• [WORK TO COMPLETE]:
Copy every line of the records that includes the word "arena".

• [TASK MATERIAL]:
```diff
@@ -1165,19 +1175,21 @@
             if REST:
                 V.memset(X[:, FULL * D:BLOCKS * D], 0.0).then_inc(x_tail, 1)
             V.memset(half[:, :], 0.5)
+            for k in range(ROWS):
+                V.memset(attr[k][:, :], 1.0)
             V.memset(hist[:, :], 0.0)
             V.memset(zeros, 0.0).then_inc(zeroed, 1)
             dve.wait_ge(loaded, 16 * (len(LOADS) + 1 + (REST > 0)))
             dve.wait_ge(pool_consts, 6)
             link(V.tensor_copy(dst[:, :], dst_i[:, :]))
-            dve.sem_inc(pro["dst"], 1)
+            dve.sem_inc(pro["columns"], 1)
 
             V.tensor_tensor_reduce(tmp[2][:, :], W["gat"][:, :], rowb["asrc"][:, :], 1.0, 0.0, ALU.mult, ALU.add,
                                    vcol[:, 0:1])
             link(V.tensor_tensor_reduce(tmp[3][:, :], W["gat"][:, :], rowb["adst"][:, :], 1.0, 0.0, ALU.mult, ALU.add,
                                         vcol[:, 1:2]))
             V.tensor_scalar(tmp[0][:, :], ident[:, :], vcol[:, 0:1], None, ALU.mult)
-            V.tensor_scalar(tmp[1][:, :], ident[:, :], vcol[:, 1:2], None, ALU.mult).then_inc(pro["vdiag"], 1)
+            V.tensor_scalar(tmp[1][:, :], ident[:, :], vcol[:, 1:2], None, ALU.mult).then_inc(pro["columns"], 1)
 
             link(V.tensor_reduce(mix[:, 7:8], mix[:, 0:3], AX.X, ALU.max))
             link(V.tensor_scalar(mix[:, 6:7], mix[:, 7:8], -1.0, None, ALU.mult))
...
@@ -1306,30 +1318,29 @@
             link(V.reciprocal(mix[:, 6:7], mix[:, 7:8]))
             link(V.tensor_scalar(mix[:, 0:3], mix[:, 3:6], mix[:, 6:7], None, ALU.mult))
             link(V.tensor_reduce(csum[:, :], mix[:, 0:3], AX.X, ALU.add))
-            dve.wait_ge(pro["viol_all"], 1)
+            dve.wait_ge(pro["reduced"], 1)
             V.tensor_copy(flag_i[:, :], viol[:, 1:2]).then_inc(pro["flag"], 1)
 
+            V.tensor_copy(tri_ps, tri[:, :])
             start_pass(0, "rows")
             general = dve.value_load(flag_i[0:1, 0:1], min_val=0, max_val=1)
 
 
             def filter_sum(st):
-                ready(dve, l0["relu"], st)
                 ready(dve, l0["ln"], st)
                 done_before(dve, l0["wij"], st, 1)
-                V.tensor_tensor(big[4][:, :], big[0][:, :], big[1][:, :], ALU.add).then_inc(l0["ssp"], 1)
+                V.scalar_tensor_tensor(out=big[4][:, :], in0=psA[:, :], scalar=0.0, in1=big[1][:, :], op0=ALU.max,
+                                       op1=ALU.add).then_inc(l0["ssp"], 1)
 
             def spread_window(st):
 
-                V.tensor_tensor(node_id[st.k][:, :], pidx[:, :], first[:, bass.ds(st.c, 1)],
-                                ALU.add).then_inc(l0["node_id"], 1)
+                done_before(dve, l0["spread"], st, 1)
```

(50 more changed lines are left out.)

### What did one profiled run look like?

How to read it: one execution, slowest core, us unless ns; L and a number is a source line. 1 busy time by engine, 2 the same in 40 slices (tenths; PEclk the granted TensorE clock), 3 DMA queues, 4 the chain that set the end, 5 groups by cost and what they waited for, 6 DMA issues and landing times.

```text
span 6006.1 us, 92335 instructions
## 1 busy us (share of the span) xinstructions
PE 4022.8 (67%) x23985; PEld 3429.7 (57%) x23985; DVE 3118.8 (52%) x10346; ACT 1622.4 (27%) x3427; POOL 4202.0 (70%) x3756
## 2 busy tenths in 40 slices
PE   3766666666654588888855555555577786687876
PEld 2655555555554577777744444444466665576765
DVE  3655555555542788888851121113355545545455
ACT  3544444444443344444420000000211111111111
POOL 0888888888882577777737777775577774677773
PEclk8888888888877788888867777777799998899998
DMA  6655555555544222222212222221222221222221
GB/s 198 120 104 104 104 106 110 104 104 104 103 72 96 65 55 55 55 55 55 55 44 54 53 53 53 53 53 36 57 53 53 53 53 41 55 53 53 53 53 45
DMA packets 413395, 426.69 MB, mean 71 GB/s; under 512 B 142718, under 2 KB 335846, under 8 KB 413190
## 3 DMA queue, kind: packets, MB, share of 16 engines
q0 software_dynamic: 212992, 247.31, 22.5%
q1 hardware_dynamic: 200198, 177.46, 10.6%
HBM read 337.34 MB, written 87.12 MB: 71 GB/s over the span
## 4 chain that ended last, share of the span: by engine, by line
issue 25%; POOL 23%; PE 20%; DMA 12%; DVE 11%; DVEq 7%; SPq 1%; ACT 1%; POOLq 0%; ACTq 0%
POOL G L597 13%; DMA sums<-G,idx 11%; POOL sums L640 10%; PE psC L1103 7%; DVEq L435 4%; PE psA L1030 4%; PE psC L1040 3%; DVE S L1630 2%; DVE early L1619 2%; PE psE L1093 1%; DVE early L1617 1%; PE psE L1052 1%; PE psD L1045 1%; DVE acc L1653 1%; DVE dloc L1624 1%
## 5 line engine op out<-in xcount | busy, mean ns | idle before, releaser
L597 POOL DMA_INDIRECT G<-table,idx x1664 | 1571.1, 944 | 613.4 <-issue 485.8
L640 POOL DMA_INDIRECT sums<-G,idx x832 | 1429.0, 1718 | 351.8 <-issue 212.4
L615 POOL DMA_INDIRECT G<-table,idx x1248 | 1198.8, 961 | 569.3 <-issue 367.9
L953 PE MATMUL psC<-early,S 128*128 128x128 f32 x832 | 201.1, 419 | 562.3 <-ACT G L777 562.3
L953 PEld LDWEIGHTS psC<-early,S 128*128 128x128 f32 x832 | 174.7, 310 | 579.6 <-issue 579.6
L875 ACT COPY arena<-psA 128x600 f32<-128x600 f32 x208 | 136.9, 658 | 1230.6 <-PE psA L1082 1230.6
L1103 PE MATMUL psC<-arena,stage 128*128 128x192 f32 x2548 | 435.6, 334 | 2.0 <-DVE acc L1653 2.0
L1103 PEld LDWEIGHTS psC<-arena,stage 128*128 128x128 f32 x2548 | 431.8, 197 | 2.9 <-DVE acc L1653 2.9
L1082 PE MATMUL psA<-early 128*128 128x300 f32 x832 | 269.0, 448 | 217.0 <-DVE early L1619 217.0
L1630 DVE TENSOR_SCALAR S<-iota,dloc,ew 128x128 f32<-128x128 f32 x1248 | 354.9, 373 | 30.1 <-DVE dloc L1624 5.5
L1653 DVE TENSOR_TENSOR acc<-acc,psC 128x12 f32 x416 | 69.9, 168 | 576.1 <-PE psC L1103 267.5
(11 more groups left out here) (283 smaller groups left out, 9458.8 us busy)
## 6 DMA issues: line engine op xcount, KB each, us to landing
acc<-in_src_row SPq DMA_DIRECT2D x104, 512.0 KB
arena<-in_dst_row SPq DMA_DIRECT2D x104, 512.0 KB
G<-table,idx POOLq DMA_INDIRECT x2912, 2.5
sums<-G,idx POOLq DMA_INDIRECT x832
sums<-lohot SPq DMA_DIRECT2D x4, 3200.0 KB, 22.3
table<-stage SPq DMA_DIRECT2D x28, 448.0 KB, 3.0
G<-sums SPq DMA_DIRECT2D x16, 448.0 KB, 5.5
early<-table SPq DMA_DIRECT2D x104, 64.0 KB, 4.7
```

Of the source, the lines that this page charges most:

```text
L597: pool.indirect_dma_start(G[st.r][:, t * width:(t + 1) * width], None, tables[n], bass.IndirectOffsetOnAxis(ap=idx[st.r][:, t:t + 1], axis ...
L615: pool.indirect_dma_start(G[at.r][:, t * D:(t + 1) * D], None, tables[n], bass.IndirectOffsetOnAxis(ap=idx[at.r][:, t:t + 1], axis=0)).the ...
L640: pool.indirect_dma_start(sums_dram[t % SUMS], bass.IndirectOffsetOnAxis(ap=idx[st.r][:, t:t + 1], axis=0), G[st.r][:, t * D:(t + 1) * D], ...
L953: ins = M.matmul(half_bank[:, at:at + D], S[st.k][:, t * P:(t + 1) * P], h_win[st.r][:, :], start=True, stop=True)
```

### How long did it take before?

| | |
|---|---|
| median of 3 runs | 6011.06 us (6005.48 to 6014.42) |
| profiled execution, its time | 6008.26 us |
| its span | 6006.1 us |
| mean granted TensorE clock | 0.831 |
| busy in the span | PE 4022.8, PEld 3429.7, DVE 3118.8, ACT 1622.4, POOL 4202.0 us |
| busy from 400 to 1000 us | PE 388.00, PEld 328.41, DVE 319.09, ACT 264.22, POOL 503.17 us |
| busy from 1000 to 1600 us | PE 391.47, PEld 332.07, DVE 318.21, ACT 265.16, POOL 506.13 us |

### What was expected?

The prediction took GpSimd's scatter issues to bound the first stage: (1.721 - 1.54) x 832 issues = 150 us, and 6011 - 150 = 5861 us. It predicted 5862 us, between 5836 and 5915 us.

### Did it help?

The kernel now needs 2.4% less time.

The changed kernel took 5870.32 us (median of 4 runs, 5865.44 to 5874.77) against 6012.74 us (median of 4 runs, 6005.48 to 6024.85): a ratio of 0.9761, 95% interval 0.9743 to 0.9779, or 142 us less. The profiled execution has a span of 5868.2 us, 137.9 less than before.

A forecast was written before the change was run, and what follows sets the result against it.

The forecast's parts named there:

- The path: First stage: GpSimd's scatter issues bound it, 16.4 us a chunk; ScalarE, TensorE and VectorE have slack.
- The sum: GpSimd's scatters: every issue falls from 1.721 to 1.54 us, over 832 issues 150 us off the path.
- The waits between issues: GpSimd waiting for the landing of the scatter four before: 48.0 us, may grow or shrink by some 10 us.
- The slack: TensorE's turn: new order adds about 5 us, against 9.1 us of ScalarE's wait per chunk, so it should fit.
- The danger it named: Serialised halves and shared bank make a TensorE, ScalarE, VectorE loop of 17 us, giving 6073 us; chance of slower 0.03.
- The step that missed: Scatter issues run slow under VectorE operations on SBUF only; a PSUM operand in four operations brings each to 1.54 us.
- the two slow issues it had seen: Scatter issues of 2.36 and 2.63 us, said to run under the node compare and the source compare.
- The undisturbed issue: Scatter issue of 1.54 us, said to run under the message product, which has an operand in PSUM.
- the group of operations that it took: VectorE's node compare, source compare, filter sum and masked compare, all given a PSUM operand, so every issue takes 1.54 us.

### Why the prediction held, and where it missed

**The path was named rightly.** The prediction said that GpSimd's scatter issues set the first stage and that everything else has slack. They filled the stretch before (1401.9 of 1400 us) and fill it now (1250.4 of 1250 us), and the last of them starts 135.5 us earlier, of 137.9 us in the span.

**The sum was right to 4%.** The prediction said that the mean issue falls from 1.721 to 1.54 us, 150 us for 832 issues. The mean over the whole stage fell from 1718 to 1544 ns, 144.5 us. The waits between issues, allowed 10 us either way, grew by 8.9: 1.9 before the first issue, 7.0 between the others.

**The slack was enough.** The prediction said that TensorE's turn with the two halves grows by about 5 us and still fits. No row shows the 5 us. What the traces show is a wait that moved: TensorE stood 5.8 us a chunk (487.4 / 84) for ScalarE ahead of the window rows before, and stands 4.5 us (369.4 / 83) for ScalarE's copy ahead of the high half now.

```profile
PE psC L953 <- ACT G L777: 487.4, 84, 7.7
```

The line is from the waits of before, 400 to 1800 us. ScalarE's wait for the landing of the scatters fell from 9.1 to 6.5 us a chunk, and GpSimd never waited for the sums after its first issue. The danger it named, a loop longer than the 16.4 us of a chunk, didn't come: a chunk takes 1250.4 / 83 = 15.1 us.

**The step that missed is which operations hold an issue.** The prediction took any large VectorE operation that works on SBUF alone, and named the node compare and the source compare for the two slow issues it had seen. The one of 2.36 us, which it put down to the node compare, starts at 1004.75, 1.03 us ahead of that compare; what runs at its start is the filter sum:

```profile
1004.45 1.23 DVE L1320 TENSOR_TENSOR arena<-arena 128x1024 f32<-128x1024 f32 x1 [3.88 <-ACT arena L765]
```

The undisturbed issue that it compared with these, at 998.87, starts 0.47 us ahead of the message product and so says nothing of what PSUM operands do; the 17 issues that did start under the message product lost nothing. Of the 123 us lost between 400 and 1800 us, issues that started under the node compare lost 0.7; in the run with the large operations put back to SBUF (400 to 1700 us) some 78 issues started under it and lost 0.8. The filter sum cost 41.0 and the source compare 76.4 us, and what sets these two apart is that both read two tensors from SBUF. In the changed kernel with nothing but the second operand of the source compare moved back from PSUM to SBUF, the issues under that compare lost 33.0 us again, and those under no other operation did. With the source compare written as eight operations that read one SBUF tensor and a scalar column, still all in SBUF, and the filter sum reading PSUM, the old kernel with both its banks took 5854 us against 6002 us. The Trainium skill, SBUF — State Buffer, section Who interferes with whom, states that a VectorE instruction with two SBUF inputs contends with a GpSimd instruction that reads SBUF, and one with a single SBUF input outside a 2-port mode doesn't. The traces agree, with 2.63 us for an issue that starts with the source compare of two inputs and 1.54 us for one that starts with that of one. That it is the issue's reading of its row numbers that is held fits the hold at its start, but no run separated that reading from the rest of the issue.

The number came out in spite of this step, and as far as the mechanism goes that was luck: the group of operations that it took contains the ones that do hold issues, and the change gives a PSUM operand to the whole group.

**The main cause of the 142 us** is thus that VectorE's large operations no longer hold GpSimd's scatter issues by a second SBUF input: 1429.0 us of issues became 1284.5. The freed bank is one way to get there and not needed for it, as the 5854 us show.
==
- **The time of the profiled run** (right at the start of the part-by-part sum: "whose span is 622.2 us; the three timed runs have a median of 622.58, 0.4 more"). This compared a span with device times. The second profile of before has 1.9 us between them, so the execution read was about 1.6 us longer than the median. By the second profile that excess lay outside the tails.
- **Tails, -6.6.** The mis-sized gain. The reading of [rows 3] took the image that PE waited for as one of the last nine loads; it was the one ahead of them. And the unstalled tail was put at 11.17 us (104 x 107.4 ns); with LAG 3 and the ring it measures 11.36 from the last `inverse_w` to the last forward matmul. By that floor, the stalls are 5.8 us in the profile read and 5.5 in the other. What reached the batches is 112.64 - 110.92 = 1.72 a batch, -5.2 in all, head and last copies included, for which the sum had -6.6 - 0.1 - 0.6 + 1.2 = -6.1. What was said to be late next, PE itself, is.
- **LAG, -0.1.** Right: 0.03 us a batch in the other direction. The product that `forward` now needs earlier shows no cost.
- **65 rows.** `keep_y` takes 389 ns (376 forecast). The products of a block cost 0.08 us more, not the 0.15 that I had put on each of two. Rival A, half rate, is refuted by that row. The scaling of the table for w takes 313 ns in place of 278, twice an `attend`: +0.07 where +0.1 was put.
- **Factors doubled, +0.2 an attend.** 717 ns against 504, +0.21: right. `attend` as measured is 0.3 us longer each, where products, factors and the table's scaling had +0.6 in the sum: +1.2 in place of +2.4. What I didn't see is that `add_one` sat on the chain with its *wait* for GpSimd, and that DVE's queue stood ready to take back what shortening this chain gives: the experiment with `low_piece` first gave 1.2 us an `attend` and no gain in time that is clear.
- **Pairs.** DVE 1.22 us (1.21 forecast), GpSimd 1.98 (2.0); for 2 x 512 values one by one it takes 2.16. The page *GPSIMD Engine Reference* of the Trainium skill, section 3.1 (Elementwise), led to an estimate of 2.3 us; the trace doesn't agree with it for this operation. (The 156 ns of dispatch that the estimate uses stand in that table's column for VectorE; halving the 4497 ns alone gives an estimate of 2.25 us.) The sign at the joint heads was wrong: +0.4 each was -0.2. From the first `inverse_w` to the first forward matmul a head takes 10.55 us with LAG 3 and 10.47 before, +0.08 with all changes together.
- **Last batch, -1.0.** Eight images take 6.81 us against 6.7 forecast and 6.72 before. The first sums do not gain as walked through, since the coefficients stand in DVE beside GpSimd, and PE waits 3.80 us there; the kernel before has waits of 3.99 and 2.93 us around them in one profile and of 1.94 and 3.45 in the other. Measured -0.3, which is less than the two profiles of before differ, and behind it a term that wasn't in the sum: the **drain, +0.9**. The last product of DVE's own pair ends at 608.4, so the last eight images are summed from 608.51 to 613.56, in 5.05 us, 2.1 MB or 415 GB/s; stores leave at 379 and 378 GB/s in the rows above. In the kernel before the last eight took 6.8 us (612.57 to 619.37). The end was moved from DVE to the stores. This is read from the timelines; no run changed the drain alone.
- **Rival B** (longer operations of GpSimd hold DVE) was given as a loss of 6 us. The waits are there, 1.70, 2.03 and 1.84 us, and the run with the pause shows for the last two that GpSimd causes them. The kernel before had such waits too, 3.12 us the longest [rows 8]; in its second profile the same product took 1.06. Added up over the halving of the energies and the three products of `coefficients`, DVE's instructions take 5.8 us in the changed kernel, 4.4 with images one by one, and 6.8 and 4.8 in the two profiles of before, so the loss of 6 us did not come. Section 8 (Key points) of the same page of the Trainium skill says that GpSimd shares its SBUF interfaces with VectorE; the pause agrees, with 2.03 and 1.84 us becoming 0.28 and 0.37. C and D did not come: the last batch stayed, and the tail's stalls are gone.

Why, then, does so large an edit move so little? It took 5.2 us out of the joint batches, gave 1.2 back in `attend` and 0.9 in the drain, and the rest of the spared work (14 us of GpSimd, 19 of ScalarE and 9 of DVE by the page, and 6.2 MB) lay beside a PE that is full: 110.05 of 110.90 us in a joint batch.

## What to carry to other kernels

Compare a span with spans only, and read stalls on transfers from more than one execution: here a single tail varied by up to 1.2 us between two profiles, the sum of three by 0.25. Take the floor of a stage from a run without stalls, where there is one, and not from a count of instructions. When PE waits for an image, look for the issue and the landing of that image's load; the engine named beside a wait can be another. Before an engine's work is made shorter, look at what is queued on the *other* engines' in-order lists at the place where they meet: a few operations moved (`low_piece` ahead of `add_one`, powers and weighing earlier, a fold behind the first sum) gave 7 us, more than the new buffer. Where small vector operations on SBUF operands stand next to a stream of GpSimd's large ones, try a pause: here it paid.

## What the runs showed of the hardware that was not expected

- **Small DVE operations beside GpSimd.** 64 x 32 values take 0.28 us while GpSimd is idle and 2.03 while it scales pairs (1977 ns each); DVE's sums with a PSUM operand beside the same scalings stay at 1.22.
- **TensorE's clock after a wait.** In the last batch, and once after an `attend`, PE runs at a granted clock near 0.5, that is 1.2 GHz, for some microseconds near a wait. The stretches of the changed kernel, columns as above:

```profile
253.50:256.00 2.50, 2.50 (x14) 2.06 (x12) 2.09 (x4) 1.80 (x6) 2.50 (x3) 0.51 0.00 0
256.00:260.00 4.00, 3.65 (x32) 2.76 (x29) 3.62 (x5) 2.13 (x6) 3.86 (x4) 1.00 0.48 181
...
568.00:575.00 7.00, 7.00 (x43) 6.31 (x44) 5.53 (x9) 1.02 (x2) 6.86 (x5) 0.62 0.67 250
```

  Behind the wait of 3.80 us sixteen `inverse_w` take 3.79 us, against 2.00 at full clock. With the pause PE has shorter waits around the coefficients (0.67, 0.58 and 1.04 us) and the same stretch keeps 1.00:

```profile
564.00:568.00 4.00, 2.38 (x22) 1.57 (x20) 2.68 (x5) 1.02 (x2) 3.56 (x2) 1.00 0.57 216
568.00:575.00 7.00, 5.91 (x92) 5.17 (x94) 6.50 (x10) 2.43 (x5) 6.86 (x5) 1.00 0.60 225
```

• [REPLY]:
L875 ACT COPY arena<-psA 128x600 f32<-128x600 f32 x208 | 136.9, 658 | 1230.6 <-PE psA L1082 1230.6
L1103 PE MATMUL psC<-arena,stage 128*128 128x192 f32 x2548 | 435.6, 334 | 2.0 <-DVE acc L1653 2.0
L1103 PEld LDWEIGHTS psC<-arena,stage 128*128 128x128 f32 x2548 | 431.8, 197 | 2.9 <-DVE acc L1653 2.9
arena<-in_dst_row SPq DMA_DIRECT2D x104, 512.0 KB
1004.45 1.23 DVE L1320 TENSOR_TENSOR arena<-arena 128x1024 f32<-128x1024 f32 x1 [3.88 <-ACT arena L765]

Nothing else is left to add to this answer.